--- WHAT THE TASK ASKS ---
Copying exactly, give the lines in the material below from the one with "1.015 to 1.017." to the one with "1.010 to 1.017.", ends included, and nothing besides.

Start of SOURCE MATERIAL

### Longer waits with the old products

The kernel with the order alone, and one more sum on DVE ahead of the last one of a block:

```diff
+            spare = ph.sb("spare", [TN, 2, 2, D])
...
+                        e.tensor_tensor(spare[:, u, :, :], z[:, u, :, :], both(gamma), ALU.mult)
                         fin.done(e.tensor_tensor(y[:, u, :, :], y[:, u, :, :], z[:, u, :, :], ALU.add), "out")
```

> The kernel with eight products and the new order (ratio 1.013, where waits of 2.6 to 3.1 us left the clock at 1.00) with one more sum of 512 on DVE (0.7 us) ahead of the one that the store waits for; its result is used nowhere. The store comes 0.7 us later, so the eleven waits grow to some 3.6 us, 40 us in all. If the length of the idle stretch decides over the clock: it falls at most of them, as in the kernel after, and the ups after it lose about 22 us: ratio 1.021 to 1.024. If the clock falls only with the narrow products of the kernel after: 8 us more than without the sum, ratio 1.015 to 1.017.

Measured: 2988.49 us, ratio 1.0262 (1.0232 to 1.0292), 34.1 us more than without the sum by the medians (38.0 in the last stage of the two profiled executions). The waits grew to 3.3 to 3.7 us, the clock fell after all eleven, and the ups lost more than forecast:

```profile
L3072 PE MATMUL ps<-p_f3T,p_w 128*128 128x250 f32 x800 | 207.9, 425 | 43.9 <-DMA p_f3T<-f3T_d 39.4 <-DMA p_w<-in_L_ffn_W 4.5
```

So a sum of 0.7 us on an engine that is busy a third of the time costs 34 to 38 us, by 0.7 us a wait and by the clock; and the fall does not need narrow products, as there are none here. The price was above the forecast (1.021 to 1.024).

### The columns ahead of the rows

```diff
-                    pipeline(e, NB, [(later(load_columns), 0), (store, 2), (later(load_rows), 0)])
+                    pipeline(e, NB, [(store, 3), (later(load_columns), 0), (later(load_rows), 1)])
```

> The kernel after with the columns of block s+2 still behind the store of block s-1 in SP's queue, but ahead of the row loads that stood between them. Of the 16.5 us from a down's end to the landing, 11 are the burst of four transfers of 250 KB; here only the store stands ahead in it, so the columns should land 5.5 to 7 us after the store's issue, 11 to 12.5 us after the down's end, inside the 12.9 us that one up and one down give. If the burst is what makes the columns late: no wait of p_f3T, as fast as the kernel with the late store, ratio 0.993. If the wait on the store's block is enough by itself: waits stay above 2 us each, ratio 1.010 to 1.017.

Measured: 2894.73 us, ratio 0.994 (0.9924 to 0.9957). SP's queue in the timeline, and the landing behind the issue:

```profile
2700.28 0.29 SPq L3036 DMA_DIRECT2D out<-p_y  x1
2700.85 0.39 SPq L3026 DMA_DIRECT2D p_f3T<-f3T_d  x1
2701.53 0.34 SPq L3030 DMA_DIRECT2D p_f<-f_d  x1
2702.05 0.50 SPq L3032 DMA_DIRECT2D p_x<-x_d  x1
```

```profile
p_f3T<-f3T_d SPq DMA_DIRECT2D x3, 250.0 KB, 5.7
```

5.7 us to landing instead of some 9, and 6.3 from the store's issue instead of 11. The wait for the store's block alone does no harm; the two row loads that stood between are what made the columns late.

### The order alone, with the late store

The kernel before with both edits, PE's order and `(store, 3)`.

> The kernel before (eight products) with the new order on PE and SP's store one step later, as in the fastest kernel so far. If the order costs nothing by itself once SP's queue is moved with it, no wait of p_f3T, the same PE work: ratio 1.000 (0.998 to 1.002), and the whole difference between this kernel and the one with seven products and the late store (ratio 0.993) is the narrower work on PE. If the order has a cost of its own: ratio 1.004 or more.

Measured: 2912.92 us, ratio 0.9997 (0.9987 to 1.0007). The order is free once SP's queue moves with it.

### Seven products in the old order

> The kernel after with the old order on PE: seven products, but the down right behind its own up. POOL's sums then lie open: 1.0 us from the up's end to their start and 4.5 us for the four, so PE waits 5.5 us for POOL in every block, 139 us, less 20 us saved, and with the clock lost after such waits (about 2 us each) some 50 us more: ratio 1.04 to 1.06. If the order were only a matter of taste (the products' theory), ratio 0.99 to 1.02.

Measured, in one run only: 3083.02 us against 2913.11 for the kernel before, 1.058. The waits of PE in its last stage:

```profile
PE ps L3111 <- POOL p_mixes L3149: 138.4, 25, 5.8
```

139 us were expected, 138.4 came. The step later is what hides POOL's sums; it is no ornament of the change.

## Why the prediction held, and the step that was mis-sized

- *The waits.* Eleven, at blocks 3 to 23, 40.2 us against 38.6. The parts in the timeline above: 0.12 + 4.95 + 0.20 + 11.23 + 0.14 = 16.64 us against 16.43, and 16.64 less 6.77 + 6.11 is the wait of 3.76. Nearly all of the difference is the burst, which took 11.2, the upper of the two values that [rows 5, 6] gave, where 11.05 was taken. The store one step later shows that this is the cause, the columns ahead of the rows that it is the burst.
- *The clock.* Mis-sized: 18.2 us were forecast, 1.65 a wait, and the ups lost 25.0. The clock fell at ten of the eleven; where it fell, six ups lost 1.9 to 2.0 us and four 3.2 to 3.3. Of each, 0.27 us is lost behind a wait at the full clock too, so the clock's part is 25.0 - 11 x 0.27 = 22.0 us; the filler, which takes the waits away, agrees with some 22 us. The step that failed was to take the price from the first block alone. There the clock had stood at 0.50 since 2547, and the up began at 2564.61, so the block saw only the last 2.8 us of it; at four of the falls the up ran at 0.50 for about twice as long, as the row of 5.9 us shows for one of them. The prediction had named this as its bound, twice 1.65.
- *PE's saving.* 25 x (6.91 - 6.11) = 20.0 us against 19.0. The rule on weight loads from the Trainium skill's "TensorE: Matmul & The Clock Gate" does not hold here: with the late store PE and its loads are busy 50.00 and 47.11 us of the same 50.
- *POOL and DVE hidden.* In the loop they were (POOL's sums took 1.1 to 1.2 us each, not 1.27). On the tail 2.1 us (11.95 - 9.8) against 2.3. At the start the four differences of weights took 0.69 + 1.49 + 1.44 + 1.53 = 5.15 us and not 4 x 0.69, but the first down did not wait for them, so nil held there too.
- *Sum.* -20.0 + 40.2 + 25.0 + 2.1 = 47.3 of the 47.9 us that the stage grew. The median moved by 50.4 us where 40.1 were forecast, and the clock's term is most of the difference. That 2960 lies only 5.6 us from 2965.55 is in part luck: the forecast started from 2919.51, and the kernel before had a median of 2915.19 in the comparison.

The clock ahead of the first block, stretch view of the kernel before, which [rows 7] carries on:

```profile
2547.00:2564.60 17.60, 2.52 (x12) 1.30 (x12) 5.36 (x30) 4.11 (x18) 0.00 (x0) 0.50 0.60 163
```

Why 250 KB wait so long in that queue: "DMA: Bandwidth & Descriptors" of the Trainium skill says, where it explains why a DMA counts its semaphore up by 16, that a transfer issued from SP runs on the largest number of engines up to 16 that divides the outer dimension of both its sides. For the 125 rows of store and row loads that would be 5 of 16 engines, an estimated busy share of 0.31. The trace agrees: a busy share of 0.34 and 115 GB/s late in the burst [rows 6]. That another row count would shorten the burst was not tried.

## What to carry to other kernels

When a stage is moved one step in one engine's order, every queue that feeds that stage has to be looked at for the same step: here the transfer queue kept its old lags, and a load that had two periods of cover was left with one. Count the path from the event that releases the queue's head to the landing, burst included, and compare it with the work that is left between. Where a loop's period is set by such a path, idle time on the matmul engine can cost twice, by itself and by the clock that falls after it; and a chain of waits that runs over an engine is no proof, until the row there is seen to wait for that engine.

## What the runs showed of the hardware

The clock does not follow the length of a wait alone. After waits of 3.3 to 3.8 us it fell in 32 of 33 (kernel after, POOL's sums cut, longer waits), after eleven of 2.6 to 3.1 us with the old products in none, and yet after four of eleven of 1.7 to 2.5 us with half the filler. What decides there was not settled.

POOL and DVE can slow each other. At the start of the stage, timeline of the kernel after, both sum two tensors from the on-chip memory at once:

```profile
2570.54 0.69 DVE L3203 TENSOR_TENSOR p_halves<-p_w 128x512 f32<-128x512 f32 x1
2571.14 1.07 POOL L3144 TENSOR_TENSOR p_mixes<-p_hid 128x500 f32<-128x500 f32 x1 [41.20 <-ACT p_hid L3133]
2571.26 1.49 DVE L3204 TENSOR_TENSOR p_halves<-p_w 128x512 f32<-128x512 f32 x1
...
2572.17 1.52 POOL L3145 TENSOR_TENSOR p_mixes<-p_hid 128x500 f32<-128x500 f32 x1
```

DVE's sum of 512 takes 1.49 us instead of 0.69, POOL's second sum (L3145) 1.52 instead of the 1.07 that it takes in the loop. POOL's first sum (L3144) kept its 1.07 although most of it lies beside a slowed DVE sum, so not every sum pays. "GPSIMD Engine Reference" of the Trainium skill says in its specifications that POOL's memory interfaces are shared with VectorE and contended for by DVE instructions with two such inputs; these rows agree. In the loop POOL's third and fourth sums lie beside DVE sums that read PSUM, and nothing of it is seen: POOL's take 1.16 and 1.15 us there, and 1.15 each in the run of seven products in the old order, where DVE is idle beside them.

End of SOURCE MATERIAL

--- ANSWER ---
> The kernel with eight products and the new order (ratio 1.013, where waits of 2.6 to 3.1 us left the clock at 1.00) with one more sum of 512 on DVE (0.7 us) ahead of the one that the store waits for; its result is used nowhere. The store comes 0.7 us later, so the eleven waits grow to some 3.6 us, 40 us in all. If the length of the idle stretch decides over the clock: it falls at most of them, as in the kernel after, and the ups after it lose about 22 us: ratio 1.021 to 1.024. If the clock falls only with the narrow products of the kernel after: 8 us more than without the sum, ratio 1.015 to 1.017.

Measured: 2988.49 us, ratio 1.0262 (1.0232 to 1.0292), 34.1 us more than without the sum by the medians (38.0 in the last stage of the two profiled executions). The waits grew to 3.3 to 3.7 us, the clock fell after all eleven, and the ups lost more than forecast:

```profile
L3072 PE MATMUL ps<-p_f3T,p_w 128*128 128x250 f32 x800 | 207.9, 425 | 43.9 <-DMA p_f3T<-f3T_d 39.4 <-DMA p_w<-in_L_ffn_W 4.5
```

So a sum of 0.7 us on an engine that is busy a third of the time costs 34 to 38 us, by 0.7 us a wait and by the clock; and the fall does not need narrow products, as there are none here. The price was above the forecast (1.021 to 1.024).

### The columns ahead of the rows

```diff
-                    pipeline(e, NB, [(later(load_columns), 0), (store, 2), (later(load_rows), 0)])
+                    pipeline(e, NB, [(store, 3), (later(load_columns), 0), (later(load_rows), 1)])
```

> The kernel after with the columns of block s+2 still behind the store of block s-1 in SP's queue, but ahead of the row loads that stood between them. Of the 16.5 us from a down's end to the landing, 11 are the burst of four transfers of 250 KB; here only the store stands ahead in it, so the columns should land 5.5 to 7 us after the store's issue, 11 to 12.5 us after the down's end, inside the 12.9 us that one up and one down give. If the burst is what makes the columns late: no wait of p_f3T, as fast as the kernel with the late store, ratio 0.993. If the wait on the store's block is enough by itself: waits stay above 2 us each, ratio 1.010 to 1.017.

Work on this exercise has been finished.